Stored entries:
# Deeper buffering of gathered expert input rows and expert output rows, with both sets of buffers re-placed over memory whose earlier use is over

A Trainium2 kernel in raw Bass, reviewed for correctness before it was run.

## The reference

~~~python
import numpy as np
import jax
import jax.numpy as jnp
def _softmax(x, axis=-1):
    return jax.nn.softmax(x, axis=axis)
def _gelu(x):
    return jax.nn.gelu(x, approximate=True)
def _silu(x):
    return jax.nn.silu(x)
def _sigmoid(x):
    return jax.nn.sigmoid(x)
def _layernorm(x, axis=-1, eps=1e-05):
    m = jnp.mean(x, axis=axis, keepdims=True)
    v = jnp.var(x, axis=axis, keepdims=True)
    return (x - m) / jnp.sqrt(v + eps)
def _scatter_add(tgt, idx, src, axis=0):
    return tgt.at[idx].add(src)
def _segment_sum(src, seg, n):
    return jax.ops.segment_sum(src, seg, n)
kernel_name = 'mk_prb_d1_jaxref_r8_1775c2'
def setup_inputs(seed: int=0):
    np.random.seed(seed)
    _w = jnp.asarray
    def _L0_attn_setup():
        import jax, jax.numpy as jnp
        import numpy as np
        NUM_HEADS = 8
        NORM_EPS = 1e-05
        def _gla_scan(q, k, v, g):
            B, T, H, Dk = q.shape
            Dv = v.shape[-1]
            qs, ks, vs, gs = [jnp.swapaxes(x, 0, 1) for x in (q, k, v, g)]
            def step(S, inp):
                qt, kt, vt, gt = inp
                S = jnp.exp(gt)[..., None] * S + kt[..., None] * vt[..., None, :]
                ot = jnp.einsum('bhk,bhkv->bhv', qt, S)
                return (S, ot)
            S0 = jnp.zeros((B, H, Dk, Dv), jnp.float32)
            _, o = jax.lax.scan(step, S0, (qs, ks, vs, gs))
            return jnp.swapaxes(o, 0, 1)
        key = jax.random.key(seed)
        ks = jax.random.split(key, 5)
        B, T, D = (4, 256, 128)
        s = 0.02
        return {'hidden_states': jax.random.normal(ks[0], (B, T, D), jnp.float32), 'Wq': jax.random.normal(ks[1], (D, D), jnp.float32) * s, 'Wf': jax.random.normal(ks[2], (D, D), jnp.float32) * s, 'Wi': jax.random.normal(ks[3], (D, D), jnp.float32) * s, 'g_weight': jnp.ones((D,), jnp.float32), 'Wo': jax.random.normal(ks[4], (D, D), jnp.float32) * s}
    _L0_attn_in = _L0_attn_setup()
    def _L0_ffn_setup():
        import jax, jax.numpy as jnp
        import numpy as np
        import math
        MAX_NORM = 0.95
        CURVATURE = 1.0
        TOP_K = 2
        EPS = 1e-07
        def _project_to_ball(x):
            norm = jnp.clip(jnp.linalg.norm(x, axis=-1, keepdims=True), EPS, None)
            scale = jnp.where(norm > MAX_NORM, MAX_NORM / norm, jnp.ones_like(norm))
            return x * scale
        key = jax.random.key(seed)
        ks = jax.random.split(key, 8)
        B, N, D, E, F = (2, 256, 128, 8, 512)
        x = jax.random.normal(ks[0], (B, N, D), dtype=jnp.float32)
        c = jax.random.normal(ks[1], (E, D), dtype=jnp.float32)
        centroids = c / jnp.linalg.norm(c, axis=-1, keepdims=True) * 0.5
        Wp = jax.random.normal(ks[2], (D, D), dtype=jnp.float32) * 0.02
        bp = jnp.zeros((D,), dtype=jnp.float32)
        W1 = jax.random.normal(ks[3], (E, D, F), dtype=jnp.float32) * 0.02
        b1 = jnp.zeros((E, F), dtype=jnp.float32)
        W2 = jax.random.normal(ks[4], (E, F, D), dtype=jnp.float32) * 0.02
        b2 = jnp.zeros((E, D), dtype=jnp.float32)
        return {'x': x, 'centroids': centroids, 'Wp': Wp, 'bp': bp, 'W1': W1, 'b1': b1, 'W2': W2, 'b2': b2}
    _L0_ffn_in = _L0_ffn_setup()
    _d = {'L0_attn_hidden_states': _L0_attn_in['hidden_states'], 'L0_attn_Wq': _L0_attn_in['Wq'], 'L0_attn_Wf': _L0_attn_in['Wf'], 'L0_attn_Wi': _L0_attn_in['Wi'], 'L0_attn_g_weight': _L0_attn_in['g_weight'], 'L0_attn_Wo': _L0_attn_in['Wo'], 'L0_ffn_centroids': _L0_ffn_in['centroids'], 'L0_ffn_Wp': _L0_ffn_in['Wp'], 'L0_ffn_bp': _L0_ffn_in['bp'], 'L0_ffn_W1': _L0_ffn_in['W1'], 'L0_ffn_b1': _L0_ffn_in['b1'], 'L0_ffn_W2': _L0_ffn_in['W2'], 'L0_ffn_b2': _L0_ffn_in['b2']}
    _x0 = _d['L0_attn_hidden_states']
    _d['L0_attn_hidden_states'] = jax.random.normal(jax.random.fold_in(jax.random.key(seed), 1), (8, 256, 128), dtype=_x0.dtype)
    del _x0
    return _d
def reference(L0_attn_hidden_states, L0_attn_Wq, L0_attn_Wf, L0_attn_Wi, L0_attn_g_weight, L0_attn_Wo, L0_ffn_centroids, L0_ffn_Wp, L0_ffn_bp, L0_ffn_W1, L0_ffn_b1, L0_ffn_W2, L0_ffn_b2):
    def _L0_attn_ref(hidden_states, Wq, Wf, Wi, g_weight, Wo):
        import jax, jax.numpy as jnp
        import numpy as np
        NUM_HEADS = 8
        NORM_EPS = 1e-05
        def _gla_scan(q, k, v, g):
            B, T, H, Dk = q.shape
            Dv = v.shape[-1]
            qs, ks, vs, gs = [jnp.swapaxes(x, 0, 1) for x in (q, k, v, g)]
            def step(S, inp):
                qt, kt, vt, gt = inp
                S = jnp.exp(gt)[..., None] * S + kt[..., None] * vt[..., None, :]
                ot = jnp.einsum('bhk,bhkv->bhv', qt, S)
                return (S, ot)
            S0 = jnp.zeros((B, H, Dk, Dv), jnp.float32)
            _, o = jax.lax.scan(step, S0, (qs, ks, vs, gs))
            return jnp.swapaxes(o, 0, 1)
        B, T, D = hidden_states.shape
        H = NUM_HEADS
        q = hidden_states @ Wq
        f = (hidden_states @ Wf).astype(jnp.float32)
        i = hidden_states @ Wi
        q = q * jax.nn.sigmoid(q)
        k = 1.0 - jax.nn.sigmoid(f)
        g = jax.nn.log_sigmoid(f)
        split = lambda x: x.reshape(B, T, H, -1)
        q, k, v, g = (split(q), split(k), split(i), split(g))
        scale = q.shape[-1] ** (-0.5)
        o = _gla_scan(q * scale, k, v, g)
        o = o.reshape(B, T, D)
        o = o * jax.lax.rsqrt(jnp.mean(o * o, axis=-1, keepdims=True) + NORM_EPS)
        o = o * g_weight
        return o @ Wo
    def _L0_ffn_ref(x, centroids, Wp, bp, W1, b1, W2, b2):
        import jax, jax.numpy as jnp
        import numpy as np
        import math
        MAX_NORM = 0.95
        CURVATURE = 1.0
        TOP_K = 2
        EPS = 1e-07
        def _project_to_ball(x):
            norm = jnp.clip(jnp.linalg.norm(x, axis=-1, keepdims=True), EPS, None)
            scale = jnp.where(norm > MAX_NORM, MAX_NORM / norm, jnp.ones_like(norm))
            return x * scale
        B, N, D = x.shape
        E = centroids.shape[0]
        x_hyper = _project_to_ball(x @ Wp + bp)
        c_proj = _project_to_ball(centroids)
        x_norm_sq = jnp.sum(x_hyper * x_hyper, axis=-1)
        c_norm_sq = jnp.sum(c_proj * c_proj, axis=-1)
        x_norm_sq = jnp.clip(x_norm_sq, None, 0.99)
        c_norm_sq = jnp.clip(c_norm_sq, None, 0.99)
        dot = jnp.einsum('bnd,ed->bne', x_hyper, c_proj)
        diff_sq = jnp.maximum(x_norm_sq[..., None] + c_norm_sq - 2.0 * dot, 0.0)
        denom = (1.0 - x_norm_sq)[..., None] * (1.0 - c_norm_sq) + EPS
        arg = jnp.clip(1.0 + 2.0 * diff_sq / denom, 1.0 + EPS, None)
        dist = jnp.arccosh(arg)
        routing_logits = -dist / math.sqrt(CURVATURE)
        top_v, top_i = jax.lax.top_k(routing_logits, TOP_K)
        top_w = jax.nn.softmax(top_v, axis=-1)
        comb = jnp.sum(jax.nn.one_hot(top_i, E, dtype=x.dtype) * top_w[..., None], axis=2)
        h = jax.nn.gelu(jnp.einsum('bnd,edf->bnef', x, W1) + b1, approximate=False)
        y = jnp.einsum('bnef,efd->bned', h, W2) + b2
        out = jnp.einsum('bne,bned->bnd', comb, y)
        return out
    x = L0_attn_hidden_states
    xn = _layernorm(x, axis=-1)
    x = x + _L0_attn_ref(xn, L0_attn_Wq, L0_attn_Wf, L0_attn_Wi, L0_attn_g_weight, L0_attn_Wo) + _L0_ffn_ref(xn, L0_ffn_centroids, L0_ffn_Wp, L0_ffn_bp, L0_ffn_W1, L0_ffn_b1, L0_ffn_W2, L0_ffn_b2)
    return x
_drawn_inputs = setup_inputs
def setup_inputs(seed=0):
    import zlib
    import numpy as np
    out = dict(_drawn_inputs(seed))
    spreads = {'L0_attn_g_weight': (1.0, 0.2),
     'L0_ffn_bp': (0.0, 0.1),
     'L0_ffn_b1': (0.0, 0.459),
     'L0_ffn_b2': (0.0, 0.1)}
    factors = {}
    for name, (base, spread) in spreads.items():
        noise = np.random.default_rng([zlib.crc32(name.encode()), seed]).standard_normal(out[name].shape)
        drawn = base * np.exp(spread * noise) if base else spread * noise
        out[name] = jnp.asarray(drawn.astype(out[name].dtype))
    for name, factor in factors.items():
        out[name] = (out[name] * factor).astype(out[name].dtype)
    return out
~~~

...

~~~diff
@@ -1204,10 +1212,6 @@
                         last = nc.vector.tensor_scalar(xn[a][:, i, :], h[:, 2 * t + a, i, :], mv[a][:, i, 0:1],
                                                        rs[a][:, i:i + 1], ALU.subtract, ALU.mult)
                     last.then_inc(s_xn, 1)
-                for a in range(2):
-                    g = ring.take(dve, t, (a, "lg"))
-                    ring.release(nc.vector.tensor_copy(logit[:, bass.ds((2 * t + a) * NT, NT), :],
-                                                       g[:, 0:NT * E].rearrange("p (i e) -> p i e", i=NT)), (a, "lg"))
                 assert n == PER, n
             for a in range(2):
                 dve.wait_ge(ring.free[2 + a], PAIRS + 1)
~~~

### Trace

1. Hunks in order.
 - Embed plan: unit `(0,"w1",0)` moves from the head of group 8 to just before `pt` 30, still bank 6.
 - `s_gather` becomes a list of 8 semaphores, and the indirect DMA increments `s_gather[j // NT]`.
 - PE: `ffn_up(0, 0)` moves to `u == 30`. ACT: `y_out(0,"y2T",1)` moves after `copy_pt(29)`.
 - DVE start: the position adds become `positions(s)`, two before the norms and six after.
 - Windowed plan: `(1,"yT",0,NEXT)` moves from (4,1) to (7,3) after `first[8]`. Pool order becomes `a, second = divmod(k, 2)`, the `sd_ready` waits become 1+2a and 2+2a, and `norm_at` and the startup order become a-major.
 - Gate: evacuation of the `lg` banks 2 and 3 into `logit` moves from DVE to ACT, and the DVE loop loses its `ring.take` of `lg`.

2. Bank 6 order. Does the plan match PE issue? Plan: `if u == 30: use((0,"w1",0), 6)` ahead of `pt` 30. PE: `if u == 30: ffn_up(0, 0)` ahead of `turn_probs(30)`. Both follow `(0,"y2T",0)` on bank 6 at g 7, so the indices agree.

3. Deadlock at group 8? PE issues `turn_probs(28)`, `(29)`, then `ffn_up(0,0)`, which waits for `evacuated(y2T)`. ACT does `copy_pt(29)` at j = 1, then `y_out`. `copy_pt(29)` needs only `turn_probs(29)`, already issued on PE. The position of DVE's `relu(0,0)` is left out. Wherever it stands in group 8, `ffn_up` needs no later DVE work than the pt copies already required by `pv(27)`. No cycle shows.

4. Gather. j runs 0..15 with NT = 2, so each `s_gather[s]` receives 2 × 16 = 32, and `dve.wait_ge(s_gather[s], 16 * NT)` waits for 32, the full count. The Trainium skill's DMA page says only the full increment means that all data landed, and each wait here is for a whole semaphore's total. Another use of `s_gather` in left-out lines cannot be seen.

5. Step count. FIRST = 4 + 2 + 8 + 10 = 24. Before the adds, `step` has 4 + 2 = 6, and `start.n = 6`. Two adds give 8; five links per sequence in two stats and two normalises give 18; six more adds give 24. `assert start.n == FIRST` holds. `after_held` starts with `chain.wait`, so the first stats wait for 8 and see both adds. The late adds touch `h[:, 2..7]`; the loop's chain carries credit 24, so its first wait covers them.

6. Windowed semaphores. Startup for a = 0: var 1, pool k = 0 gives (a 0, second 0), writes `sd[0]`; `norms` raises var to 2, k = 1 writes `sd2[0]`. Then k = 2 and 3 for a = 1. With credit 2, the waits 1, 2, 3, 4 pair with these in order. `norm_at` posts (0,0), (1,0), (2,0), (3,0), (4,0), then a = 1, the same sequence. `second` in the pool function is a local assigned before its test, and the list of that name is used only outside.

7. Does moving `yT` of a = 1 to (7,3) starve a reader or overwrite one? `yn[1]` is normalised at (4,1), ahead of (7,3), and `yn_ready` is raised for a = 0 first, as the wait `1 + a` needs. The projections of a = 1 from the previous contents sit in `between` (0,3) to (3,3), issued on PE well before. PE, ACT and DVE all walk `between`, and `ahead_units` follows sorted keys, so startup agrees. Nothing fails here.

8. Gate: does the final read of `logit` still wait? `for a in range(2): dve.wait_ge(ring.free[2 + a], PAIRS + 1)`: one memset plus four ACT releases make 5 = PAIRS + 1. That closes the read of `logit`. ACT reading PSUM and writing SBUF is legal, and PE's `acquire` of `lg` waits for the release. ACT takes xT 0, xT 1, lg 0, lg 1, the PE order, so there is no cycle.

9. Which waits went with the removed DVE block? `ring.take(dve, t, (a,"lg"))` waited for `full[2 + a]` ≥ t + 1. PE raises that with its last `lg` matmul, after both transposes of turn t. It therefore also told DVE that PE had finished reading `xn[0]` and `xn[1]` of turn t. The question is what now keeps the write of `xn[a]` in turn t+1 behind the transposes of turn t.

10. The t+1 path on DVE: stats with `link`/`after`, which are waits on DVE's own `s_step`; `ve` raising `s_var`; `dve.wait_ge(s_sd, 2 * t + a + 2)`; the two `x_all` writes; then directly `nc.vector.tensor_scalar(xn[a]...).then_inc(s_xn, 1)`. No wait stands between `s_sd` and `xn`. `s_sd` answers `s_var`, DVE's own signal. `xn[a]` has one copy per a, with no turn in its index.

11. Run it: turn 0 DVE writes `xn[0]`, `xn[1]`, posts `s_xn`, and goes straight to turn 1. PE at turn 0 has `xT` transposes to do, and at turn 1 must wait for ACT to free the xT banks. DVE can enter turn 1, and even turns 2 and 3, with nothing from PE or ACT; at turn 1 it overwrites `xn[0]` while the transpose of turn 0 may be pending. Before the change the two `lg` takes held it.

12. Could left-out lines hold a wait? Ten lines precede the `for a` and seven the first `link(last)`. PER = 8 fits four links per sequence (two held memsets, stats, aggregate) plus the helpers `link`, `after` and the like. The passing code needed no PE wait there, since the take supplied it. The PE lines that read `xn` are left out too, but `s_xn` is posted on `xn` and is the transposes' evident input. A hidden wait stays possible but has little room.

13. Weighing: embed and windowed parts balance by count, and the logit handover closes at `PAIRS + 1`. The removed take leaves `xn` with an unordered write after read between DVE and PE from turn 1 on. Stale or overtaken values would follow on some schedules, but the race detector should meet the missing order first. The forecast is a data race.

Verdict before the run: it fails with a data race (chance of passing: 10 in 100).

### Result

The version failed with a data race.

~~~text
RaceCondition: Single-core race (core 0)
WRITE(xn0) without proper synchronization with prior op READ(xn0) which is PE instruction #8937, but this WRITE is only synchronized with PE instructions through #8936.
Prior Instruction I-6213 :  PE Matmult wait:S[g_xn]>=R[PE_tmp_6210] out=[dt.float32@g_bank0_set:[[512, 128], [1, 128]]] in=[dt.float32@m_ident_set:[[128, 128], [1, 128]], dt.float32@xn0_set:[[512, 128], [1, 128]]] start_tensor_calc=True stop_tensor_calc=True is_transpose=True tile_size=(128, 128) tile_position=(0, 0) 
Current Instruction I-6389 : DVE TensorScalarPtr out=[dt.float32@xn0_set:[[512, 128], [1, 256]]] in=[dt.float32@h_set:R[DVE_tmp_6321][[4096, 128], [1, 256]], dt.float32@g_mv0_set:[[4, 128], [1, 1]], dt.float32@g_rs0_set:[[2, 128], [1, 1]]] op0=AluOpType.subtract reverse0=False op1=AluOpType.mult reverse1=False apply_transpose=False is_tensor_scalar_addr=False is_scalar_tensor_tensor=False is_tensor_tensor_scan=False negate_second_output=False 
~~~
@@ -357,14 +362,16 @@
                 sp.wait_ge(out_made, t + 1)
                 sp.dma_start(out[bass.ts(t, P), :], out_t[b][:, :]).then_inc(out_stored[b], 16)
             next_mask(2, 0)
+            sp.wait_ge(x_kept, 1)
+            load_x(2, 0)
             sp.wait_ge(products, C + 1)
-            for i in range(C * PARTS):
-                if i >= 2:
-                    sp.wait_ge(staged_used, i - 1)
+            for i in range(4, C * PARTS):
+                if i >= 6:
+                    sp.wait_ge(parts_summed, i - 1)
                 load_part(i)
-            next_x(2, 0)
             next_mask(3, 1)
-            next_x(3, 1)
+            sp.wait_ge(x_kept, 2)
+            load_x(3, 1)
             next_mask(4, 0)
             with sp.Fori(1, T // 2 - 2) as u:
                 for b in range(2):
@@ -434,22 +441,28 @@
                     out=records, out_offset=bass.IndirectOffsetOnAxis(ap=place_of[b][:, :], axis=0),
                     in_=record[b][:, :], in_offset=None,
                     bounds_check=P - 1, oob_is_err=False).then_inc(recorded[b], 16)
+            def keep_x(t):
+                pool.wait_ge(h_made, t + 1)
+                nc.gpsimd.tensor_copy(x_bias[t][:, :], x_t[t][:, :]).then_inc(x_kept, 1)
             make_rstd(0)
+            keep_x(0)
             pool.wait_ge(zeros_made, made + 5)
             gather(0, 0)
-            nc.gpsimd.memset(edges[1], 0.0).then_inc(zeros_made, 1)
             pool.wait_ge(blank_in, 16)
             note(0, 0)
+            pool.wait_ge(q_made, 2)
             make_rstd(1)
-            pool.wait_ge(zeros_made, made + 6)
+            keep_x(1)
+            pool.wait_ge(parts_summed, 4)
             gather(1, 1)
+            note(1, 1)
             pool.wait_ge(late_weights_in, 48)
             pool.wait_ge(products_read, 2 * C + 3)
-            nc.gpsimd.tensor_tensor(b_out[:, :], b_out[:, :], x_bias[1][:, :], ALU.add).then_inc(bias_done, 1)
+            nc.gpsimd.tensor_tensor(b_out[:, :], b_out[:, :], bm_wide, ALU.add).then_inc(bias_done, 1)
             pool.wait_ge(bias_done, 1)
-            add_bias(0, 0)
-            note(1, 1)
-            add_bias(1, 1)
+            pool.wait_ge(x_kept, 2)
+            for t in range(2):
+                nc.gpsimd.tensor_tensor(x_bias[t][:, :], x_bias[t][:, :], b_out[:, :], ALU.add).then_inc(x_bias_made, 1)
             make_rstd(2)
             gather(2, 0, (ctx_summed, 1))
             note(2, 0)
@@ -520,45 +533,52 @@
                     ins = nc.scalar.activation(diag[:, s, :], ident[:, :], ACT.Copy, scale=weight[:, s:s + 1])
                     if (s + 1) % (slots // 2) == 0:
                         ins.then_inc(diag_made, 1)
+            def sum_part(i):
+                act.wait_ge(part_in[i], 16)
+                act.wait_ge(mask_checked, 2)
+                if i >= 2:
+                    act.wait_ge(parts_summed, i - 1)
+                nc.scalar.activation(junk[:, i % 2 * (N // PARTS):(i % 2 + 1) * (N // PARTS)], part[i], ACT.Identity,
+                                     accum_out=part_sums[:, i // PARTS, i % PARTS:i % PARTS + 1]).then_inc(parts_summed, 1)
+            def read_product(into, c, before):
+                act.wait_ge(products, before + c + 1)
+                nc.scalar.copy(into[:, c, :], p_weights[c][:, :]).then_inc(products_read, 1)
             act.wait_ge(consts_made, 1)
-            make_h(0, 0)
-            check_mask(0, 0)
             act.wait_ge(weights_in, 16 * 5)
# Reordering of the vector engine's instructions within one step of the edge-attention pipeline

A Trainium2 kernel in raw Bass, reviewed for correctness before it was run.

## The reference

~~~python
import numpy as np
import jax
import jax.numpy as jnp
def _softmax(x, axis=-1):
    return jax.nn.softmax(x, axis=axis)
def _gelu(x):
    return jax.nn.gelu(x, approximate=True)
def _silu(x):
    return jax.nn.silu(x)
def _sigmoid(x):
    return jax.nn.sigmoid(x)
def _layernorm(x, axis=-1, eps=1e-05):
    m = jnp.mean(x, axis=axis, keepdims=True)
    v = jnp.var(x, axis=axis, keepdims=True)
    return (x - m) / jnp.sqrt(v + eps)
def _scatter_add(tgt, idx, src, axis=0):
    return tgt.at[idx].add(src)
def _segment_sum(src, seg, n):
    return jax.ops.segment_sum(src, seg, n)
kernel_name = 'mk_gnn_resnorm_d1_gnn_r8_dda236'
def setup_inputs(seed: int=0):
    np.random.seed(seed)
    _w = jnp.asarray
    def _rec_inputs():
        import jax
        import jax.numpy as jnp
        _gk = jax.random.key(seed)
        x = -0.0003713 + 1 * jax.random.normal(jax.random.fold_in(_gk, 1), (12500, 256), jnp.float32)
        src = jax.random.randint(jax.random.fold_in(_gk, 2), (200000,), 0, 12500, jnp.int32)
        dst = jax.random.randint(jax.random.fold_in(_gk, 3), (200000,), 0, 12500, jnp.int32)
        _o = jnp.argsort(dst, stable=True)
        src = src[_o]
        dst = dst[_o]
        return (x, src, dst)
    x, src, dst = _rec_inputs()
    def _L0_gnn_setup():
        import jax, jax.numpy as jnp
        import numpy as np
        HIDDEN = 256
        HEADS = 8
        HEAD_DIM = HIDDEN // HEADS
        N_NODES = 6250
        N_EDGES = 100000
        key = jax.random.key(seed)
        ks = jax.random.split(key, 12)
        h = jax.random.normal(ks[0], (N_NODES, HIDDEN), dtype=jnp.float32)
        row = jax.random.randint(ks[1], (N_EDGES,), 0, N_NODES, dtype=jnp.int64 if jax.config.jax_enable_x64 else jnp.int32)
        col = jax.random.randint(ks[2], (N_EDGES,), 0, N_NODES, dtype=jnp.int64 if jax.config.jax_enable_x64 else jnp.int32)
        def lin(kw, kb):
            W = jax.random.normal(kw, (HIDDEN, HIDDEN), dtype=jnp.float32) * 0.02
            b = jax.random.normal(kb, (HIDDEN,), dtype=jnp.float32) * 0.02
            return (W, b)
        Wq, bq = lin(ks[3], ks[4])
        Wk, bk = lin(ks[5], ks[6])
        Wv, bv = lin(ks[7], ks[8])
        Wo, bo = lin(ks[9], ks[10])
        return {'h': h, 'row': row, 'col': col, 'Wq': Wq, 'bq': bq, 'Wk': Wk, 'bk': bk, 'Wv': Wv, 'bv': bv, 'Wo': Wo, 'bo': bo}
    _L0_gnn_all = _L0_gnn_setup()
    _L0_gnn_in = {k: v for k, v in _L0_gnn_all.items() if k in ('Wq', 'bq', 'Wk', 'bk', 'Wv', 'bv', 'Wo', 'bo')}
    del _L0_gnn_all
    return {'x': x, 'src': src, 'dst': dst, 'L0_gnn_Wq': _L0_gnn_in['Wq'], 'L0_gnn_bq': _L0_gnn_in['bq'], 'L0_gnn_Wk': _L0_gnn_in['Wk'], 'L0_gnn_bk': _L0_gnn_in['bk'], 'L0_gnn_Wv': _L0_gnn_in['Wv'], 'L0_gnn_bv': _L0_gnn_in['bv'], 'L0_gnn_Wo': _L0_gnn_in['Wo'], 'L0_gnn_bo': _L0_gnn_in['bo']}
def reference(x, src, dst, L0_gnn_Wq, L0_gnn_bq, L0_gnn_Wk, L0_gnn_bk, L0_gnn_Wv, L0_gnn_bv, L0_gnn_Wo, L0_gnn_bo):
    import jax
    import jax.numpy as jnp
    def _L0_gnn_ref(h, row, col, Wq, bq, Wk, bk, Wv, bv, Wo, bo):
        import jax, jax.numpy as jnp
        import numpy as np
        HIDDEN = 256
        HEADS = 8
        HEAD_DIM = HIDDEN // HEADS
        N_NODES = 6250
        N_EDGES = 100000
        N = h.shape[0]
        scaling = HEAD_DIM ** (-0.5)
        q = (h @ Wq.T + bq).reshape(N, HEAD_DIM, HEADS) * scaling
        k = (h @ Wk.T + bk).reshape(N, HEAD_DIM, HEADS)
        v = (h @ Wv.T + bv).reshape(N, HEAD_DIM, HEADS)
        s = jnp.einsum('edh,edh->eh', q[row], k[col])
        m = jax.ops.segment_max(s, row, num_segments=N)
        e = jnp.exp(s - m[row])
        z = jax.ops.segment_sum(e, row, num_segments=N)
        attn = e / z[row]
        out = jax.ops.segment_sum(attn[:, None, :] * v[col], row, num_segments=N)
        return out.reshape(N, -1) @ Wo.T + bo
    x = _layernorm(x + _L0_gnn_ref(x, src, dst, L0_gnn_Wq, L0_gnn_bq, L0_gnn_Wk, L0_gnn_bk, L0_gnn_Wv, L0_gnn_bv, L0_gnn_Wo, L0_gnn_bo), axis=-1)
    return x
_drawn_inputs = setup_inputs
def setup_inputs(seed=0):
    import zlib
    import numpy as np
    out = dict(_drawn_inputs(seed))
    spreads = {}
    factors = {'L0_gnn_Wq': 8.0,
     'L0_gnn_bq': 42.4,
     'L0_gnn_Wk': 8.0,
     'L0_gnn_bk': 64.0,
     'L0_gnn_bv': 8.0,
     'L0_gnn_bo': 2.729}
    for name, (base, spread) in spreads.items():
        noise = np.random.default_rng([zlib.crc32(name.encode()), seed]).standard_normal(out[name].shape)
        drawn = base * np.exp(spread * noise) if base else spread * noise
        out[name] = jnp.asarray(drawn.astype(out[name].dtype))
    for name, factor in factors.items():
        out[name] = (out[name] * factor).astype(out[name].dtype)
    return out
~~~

-- DIRECTIONS --
Return, unchanged, the run of lines above that opens with the line containing "12. Could left-out" and closes with the line containing "RaceCondition: Single-core race (core 0)". Include both.

-- ANSWER TO THIS PROBLEM --
12. Could left-out lines hold a wait? Ten lines precede the `for a` and seven the first `link(last)`. PER = 8 fits four links per sequence (two held memsets, stats, aggregate) plus the helpers `link`, `after` and the like. The passing code needed no PE wait there, since the take supplied it. The PE lines that read `xn` are left out too, but `s_xn` is posted on `xn` and is the transposes' evident input. A hidden wait stays possible but has little room.

13. Weighing: embed and windowed parts balance by count, and the logit handover closes at `PAIRS + 1`. The removed take leaves `xn` with an unordered write after read between DVE and PE from turn 1 on. Stale or overtaken values would follow on some schedules, but the race detector should meet the missing order first. The forecast is a data race.

Verdict before the run: it fails with a data race (chance of passing: 10 in 100).

### Result

The version failed with a data race.

~~~text
RaceCondition: Single-core race (core 0)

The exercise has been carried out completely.